Keith Lowe’s horrifying book is a survey of the physical and moral breakdown of Europe in the closing months of the second world war and its immediate aftermath. It is a complex story and he tells it, on the whole, very well. Though the first world war took the lives of more uniformed young men, in the useless slaughter of the Flanders trenches, many more people, chiefly civilians, died in 1939-45. Soviet casualties were the greatest: 23 million killed, of whom two million came from Belarus and seven million from Ukraine. Next came the Poles, with losses of 6,028,000, the largest percentage of the population in any country. The Germans also lost six million, and the Yugoslavs over a million.
The slaughter did not end with the war in May 1945 but, especially in Eastern Europe, continued for many months afterwards, and in some areas — Greece, for instance — for years.
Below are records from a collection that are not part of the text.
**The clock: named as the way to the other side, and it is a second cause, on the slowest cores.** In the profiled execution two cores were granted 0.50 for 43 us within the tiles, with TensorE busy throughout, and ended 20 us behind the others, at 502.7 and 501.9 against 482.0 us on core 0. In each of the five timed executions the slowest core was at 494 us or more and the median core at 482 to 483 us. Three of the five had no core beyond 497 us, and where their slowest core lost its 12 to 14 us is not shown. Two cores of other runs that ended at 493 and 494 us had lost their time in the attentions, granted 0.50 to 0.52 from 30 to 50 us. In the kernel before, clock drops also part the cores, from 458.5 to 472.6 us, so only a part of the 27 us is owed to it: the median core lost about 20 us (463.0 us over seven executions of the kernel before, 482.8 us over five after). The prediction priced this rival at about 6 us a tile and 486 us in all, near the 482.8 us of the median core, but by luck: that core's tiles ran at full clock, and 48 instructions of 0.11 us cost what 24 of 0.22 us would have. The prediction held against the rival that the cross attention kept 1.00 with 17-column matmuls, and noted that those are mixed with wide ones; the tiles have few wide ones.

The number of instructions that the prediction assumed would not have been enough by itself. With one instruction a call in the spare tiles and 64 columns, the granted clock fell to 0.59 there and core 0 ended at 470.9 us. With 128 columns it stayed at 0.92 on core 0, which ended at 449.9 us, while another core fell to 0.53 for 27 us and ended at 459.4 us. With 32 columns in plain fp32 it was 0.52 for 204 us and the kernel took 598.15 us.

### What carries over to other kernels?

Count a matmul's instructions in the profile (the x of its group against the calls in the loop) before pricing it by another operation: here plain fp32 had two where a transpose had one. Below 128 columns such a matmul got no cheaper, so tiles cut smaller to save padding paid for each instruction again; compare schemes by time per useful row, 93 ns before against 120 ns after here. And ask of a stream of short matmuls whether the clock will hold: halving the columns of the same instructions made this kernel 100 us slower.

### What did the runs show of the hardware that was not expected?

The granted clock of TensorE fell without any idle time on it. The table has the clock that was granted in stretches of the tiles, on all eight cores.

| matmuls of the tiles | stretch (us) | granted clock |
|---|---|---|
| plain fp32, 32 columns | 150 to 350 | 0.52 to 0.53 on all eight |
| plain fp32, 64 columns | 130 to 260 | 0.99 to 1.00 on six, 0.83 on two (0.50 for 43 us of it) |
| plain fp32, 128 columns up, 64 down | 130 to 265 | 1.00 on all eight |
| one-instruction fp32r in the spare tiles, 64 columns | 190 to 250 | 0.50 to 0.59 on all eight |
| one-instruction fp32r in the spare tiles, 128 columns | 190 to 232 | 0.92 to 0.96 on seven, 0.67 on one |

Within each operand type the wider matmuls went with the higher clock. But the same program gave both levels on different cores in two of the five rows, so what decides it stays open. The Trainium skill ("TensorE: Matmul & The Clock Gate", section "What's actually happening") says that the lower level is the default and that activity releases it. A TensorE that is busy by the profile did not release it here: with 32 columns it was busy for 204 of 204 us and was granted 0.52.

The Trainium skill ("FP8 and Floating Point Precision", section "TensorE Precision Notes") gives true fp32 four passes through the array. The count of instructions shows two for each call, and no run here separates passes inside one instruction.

In Yugoslavia it broke out again a generation later, when Tito’s state was dismembered. Serbian ethnic cleansing and the transformation of Greece into a kleptocracy both had their origins in the war. In the rough-and-ready settlement of 1945, huge portions of Poland were transferred to Russia, the Poles being compensated by chunks of Germany, including the whole of eastern Prussia. These changes involved the largest population transfers in history, of over 20 million people.
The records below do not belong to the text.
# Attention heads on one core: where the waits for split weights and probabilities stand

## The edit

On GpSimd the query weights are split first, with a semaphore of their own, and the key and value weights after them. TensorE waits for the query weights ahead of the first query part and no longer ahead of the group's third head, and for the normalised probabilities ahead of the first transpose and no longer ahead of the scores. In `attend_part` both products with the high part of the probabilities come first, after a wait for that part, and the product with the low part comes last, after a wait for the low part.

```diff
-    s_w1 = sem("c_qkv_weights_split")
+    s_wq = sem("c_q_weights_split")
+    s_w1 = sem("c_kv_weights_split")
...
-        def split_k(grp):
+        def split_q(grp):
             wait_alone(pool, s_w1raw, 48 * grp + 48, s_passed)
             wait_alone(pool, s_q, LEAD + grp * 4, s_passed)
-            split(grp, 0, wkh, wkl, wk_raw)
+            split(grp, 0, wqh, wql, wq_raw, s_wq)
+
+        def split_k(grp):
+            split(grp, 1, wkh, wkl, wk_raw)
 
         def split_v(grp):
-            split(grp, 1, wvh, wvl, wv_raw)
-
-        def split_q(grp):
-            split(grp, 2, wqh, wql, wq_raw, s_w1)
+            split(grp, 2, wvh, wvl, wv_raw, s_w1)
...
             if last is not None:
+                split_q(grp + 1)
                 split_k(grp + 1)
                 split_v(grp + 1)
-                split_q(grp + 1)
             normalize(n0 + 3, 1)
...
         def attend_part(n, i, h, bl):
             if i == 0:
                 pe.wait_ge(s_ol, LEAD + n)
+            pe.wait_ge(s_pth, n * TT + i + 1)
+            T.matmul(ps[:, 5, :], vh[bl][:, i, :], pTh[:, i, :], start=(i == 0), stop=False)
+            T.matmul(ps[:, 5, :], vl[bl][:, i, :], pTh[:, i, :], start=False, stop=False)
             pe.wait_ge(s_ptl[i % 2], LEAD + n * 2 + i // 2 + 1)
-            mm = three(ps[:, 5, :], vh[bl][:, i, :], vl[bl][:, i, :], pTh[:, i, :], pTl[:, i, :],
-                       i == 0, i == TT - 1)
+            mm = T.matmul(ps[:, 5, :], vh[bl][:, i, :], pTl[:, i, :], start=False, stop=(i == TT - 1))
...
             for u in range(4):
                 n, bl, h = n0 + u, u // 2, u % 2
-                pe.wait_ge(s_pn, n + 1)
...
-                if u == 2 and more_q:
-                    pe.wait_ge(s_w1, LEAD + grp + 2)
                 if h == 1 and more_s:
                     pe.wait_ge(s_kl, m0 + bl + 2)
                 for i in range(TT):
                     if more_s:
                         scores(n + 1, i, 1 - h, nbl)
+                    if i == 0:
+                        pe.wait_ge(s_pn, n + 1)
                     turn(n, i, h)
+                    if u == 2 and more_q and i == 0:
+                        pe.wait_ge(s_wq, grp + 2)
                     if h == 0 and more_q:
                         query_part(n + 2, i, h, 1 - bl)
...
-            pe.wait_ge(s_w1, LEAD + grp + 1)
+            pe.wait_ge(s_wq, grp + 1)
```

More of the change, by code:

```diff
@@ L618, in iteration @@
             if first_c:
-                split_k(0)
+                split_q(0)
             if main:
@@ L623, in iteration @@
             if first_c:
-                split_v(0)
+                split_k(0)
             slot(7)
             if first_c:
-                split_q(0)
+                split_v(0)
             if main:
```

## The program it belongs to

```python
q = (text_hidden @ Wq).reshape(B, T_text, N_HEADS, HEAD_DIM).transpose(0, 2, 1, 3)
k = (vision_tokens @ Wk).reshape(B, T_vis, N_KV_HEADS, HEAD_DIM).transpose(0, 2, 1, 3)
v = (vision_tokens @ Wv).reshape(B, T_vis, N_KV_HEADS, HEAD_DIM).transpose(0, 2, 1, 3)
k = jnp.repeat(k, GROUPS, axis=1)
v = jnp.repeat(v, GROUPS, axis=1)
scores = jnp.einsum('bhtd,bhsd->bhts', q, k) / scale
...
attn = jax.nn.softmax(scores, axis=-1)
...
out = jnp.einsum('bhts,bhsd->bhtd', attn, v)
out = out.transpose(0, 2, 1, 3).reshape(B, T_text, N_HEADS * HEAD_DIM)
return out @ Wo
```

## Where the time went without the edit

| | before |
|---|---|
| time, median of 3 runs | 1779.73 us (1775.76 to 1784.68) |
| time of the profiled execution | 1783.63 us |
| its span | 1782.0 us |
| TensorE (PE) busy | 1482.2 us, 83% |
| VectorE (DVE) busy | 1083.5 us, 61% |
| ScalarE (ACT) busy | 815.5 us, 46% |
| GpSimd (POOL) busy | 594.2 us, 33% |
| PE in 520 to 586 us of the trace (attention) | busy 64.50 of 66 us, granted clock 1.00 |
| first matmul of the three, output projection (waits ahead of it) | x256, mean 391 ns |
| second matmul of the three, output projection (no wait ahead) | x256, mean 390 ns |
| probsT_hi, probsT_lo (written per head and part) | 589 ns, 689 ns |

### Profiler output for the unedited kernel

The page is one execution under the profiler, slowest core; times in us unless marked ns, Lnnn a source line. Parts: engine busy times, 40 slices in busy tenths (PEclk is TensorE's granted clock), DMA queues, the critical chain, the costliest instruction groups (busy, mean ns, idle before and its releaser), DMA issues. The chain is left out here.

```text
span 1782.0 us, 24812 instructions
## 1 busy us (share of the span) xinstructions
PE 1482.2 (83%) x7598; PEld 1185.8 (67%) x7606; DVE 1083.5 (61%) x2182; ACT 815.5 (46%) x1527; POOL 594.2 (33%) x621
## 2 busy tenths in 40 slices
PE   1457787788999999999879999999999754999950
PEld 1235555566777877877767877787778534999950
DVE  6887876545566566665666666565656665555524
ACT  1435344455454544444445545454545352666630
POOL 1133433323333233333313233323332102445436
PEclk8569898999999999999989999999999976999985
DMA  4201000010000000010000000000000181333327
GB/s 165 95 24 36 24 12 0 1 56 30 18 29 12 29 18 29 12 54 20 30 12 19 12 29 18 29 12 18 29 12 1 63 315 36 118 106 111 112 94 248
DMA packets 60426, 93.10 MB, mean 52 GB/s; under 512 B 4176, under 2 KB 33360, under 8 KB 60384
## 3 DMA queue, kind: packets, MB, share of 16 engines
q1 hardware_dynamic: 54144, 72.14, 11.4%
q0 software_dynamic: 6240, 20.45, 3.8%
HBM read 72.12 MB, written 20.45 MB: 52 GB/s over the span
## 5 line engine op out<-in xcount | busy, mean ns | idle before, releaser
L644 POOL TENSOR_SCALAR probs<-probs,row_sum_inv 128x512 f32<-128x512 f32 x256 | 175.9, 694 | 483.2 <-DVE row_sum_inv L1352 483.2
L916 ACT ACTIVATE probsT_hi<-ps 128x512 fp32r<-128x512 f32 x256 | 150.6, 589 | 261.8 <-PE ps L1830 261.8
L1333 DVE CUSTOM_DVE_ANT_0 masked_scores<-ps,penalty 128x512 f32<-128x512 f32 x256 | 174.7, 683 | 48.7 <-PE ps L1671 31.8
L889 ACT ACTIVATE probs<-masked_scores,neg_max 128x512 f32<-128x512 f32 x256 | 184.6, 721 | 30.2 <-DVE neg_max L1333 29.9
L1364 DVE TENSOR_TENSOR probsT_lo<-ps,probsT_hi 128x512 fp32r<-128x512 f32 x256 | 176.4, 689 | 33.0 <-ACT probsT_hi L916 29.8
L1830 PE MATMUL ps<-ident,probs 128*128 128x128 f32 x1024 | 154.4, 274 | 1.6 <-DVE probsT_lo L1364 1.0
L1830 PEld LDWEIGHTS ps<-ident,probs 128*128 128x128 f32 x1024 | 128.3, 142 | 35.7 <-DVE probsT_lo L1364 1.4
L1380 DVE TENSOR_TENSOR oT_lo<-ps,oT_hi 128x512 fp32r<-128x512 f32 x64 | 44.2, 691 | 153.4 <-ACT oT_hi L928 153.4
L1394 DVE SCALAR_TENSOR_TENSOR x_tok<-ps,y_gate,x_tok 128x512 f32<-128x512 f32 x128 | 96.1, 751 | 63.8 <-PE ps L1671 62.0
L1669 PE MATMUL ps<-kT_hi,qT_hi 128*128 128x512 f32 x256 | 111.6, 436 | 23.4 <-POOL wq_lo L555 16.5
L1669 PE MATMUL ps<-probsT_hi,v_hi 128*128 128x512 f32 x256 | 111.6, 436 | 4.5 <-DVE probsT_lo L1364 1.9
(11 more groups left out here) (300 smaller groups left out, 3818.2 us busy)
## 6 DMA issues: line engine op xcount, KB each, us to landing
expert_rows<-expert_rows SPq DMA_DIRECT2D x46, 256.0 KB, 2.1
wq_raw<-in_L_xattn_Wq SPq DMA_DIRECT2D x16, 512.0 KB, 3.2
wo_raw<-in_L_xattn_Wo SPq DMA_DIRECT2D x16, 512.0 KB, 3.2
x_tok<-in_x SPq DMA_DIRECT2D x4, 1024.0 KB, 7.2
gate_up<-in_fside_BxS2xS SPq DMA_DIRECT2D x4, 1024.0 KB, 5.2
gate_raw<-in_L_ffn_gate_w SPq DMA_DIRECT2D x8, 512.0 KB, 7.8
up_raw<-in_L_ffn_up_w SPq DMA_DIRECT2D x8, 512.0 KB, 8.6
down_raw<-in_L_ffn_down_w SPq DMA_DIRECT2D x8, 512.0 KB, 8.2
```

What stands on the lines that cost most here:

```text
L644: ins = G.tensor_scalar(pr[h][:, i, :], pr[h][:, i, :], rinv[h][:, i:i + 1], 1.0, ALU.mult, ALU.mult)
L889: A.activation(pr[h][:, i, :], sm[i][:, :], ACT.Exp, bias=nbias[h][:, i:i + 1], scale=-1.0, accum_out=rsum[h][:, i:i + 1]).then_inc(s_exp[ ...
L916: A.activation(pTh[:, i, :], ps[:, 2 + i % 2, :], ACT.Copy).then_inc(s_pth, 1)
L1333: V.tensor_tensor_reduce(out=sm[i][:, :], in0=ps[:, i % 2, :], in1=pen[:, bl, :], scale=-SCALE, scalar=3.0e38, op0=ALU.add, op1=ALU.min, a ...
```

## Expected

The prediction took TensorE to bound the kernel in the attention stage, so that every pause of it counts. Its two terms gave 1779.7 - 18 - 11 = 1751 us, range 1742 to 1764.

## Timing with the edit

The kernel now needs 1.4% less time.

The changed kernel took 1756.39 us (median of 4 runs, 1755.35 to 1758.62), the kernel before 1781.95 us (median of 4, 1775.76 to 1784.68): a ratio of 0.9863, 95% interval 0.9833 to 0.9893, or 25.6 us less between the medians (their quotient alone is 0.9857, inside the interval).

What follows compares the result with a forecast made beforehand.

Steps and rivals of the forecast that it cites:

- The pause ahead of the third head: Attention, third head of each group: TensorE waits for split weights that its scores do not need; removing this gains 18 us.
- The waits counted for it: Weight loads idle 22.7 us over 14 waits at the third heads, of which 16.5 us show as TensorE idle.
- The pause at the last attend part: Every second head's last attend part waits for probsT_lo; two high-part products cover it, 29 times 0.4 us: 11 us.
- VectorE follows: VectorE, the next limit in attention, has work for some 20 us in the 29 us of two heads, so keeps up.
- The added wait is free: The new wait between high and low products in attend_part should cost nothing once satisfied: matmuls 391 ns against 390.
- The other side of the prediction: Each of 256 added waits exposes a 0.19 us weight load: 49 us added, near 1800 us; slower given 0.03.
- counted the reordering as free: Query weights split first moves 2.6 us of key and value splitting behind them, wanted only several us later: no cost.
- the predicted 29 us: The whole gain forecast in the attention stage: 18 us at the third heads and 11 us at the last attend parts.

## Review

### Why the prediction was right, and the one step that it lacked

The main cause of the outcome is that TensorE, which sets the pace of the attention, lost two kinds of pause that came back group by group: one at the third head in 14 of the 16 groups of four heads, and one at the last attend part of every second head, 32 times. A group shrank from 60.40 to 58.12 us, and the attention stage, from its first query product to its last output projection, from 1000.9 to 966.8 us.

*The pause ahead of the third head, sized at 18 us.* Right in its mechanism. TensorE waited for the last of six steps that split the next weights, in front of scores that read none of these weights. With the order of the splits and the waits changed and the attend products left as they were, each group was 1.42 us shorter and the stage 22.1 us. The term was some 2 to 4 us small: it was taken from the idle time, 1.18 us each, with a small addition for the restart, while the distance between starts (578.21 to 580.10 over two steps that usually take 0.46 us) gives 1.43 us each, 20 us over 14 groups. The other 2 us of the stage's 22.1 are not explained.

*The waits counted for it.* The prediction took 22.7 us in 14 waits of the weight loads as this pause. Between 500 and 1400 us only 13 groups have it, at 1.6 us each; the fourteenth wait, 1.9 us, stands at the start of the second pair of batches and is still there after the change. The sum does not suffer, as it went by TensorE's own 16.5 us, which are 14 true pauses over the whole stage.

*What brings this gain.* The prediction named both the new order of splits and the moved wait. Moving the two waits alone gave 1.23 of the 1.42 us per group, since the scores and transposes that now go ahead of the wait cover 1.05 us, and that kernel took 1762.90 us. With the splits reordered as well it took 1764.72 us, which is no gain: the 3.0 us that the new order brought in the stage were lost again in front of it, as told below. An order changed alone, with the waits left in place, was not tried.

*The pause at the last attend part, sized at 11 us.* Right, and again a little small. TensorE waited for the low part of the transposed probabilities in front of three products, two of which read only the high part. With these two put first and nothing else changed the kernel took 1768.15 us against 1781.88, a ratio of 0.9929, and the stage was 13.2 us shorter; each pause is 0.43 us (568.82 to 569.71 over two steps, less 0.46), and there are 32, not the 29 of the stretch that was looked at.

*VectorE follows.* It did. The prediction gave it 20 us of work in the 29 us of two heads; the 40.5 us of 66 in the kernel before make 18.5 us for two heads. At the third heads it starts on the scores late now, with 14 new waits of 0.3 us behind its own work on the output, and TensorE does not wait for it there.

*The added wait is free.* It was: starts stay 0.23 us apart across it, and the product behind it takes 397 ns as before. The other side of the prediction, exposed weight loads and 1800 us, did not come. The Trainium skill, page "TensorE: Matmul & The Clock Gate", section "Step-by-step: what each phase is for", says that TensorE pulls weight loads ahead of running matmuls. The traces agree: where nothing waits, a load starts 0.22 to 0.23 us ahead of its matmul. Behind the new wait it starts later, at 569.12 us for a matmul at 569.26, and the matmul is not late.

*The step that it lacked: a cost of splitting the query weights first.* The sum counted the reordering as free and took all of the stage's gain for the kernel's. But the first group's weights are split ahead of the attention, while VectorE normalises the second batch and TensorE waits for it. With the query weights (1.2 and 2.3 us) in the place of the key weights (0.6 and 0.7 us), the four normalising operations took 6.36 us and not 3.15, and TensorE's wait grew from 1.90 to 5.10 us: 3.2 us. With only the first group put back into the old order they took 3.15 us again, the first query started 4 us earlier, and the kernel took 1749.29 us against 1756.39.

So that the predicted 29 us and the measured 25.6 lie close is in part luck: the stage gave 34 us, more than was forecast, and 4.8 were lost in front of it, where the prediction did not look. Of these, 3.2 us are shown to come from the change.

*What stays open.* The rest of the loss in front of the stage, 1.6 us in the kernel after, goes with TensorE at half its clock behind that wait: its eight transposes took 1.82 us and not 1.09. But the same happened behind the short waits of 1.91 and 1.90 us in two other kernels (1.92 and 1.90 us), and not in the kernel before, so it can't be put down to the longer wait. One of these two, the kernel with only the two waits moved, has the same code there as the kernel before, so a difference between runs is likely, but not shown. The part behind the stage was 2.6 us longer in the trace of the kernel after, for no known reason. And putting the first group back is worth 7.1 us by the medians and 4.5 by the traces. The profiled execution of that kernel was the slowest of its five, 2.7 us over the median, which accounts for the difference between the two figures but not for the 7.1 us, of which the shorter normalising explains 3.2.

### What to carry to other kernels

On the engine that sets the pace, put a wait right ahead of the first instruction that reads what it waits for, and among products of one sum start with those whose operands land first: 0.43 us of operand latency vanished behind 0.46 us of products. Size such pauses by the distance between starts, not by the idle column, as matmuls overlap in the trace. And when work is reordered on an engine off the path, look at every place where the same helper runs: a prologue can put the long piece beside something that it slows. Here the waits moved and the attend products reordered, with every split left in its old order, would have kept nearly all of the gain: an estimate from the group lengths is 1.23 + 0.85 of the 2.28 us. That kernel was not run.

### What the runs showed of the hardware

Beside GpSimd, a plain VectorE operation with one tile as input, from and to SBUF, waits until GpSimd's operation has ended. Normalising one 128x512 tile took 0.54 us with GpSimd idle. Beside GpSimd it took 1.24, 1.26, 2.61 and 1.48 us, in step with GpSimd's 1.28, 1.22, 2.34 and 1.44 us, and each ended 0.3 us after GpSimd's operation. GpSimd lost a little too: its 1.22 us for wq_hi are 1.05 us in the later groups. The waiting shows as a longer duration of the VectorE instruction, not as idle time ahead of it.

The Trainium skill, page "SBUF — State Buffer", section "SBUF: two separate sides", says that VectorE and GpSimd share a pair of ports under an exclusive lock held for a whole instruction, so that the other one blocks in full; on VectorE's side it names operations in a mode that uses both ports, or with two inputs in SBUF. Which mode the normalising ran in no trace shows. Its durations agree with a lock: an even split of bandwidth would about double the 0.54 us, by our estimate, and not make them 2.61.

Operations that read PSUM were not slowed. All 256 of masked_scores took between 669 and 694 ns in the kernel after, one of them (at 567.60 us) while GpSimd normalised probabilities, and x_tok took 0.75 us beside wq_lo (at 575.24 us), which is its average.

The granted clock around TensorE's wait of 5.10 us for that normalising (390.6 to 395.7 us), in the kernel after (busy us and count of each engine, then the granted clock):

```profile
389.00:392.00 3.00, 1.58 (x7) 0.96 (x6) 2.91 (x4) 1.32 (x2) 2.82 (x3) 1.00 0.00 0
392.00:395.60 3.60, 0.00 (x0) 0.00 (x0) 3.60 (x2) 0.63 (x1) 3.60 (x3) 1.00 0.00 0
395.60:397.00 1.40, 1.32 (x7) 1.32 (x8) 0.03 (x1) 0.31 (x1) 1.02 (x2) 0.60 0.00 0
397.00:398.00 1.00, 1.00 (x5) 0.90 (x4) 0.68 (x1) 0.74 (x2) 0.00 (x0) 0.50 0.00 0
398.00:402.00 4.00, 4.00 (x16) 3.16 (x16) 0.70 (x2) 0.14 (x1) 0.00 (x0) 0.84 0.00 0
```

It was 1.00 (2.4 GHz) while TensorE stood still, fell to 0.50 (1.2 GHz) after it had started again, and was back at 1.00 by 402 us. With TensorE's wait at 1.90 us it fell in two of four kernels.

Lowe surveys this continental catastrophe country by country and topic by topic: destruction of buildings, loss of life and fortune, rape, revenge killings and theft, for instance. More women were raped in 1944-5 than at any other period in history, and it is likely that more people died of starvation (250,000 in Greece alone). Bombing produced some large-scale atrocities: 60,000 died in one Hamburg firestorm, and the Allied destruction of German cities exceeded by a factor of 16 anything the Luftwaffe inflicted on Britain.